Berikut ini delapan daftar pantangan makanan setelah melahirkan atau masa nifas:

  1. Makanan pedas dan beraroma kuat
  2. Makanan berlemak tinggi
  3. Kafein dan alkohol
  4. Makanan yang mengandung gas dan asam
  5. Ikan
  6. Kacang-kacangan
  7. Gandum
  8. Obat-obatan tertentu

Baca lebih lanjut penjelasannya:

1 | Makanan Pedas dan Beraroma kuat

Sayangnya ibu menyusui yang doyan makanan pedas masih harus bersabar dan menahan diri bila ingin mengecap masakan favoritnya. Ya, setidaknya hal itu harus dilakukan hingga 6 bulan ke depan. Hal ini dikarenakan rasa pedas bisa merasuk masuk ke dalam usus dan pembuluh darah bayi yang kondisi saluran cernanya masih lemah. Tak hanya makanan pedas, masakan lain yang beraroma kuat karena tambahan kayu manis, bawang, bumbu kare, dan merica sebaiknya juga dihindari karena alasan serupa.

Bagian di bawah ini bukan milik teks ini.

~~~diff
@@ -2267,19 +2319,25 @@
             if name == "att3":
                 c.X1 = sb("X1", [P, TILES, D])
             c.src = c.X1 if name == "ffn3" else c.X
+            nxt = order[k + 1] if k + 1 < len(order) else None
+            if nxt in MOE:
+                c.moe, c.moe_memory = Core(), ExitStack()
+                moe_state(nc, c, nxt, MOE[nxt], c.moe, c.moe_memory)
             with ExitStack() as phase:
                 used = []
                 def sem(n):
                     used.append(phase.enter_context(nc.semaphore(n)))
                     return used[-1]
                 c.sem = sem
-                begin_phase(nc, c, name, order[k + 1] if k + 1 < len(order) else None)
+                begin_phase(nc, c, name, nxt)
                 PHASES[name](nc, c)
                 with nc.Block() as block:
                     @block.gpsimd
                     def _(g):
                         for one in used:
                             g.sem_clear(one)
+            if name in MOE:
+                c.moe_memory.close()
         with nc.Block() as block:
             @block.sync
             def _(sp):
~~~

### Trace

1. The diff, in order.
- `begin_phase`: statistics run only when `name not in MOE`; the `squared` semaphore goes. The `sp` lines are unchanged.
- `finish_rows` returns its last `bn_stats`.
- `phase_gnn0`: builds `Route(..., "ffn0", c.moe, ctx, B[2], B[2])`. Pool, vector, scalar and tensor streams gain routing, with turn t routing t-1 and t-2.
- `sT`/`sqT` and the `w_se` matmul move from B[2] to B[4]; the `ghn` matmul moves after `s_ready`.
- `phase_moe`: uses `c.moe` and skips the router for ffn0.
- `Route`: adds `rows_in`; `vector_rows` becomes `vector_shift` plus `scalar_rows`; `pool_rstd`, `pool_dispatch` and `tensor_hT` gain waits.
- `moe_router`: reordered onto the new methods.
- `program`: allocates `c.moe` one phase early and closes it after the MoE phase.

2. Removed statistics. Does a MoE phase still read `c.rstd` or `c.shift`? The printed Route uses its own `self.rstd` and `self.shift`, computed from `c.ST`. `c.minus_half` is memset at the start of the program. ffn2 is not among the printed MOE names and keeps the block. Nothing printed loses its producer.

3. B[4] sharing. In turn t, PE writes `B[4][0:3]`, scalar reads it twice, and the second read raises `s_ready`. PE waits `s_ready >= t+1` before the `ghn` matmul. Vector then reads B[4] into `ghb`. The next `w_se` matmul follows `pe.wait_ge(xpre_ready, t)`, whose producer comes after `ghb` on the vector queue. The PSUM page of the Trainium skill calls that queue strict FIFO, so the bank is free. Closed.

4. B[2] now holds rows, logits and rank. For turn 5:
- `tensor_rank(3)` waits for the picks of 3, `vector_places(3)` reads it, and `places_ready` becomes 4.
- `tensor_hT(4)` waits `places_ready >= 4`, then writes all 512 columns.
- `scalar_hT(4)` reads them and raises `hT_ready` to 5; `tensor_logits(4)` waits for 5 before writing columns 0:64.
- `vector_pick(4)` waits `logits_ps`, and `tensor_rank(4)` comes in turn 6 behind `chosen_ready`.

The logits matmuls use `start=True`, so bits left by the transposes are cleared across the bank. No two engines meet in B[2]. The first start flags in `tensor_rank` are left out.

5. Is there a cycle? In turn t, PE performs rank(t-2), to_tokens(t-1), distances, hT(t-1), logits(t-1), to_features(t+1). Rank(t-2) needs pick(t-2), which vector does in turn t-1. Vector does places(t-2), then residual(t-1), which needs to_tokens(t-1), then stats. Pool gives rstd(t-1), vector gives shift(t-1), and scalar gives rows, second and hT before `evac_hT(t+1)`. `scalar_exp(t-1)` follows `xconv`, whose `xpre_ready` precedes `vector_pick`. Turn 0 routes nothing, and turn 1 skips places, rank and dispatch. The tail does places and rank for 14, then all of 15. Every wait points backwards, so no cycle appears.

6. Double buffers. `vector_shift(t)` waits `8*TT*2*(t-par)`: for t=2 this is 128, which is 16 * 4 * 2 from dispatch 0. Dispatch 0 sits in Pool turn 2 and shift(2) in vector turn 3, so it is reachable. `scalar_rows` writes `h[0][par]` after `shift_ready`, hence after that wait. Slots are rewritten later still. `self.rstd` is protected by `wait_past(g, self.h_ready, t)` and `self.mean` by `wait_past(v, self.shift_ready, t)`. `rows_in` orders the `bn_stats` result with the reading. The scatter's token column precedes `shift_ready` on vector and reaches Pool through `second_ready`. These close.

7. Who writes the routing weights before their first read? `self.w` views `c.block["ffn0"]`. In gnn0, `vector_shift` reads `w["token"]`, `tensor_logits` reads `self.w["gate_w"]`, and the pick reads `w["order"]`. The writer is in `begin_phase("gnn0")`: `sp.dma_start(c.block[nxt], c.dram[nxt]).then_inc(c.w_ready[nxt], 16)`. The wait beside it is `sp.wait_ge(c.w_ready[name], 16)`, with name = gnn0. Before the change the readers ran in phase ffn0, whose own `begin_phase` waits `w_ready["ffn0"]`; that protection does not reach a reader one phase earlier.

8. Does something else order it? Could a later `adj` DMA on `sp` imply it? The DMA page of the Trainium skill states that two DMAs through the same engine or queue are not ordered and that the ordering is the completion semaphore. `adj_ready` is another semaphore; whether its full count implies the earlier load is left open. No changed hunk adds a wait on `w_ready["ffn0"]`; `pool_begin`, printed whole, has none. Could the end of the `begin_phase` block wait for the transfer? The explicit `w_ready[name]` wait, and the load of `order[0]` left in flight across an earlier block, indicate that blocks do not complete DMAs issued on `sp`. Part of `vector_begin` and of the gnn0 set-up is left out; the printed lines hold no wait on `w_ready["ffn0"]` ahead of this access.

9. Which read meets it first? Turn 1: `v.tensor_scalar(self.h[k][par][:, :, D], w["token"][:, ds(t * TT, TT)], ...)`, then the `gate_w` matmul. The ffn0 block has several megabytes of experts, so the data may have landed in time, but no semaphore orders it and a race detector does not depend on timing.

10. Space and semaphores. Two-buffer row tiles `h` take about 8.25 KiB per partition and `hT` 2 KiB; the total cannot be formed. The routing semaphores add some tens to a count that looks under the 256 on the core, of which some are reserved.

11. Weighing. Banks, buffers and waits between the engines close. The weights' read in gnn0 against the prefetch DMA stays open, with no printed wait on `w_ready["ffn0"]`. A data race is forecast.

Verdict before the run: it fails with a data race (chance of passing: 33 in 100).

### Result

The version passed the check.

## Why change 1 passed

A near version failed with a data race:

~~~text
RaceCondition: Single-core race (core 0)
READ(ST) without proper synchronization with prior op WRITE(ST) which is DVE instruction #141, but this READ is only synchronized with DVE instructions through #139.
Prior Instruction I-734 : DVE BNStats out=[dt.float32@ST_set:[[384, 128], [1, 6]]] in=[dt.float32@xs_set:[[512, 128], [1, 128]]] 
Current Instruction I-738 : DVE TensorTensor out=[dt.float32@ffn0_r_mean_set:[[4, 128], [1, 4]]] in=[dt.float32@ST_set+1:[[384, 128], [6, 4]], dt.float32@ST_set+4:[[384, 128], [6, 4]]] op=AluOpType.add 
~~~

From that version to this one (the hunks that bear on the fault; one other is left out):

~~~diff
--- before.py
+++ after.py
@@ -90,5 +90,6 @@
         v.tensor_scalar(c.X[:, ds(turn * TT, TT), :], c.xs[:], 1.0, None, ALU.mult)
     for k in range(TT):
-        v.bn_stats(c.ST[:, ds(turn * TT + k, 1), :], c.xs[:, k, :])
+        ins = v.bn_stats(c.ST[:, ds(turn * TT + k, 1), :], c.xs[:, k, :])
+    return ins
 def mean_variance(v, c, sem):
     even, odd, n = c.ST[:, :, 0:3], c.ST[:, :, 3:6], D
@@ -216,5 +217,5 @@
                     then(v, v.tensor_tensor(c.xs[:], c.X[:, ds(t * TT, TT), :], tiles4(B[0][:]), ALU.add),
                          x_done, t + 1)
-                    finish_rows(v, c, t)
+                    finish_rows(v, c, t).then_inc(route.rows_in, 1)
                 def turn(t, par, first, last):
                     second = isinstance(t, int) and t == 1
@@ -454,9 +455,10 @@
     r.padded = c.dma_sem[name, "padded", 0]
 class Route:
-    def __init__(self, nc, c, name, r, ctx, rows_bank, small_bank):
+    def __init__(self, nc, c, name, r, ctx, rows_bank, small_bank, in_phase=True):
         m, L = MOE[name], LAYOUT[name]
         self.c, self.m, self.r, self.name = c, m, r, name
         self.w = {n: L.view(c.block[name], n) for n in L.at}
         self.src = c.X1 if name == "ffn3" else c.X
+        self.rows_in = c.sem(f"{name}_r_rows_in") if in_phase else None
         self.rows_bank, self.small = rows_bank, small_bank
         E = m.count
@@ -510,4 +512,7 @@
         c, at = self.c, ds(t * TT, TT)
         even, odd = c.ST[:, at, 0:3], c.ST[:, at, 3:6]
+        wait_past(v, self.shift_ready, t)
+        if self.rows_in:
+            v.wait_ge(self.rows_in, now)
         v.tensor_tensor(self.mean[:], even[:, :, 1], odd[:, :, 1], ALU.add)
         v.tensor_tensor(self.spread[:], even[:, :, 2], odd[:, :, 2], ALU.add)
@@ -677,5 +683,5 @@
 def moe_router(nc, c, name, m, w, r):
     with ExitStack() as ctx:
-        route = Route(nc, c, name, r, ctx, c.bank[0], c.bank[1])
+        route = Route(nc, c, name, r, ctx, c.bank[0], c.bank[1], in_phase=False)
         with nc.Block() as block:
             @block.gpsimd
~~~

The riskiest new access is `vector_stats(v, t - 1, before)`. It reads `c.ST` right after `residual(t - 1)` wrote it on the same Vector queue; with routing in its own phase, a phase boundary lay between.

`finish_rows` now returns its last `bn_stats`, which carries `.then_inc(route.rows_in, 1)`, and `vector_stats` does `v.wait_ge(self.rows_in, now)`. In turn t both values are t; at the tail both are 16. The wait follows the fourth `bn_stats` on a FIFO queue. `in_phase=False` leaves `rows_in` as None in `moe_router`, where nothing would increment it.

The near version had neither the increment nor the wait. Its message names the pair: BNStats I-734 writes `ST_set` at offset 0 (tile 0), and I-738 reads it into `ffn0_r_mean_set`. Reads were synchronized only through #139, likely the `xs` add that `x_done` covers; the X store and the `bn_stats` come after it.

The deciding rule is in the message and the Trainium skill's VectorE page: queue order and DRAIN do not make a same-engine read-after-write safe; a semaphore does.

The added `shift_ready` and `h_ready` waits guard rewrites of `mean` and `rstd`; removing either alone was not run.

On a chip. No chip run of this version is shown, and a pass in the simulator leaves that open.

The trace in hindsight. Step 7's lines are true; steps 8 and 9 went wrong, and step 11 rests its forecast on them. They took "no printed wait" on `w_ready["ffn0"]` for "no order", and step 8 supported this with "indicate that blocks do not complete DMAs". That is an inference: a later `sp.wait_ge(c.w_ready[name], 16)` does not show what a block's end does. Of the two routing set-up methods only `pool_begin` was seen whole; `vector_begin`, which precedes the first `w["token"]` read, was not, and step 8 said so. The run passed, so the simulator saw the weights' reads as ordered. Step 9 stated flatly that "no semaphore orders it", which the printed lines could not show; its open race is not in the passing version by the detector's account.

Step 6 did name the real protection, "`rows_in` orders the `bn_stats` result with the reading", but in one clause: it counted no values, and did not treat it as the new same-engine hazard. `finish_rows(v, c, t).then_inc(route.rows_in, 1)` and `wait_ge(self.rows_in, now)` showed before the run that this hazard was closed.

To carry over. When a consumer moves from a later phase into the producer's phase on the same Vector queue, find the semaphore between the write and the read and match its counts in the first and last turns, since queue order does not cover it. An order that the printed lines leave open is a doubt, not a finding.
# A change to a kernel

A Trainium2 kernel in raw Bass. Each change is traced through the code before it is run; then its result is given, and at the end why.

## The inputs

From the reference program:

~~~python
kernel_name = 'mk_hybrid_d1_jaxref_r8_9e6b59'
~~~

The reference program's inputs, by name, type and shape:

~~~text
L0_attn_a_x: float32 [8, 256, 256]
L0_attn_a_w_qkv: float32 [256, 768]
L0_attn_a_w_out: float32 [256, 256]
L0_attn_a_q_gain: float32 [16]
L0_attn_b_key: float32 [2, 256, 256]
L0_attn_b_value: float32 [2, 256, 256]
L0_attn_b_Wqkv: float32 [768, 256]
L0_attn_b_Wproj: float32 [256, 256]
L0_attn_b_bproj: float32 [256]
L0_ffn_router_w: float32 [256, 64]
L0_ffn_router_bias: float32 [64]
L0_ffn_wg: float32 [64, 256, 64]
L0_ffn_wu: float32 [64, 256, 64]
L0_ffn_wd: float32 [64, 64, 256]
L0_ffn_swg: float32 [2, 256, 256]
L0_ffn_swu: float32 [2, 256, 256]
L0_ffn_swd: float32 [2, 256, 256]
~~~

2 | Makanan berlemak tinggi

Pantangan makanan setelah melahirkan berikutnya yaitu makanan berminyak atau berlemak tinggi. Jenis makanan ini erat kaitannya dengan penambahan lemak dalam tubuh. Jadi makanan jenis ini sama sekali bukan pilihan bijak bagi ibu yang ingin menguruskan badannya pasca melahirkan. Gunakanlah sumber minyak yang sehat seperti minyak ikan, minyak dengan kandungan omeg 3 dan 6, serta minyak nabati.

3 | Kafein dan alkohol

Meski Anda sudah melahirkan, namun selalu ingat bahwa bayi tetaplah mengandalkan ASI sebagai asupan makanan utamanya. Oleh sebab itu, minimalkan asupan kafein, alkohol, serta nikotin, karena ketiganya dapat memicu diare, dehidrasi, dan kolik pada bayi. Selain itu, alkohol juga bisa menghambat produksi air susu ibu, sama halnya dengan parsley dan peppermint bila dikonsumsi dalam jumlah banyak.

Akan tetapi bila ibu tak bisa hidup tanpa kopi atau teh, maka minum 1-2 cangkir per hari masih bisa ditoleransi. Namun tetaplah ingat bahwa terlalu banyak kafein bisa mengganggu kualitas tidur bayi atau bahkan membuatnya rewel.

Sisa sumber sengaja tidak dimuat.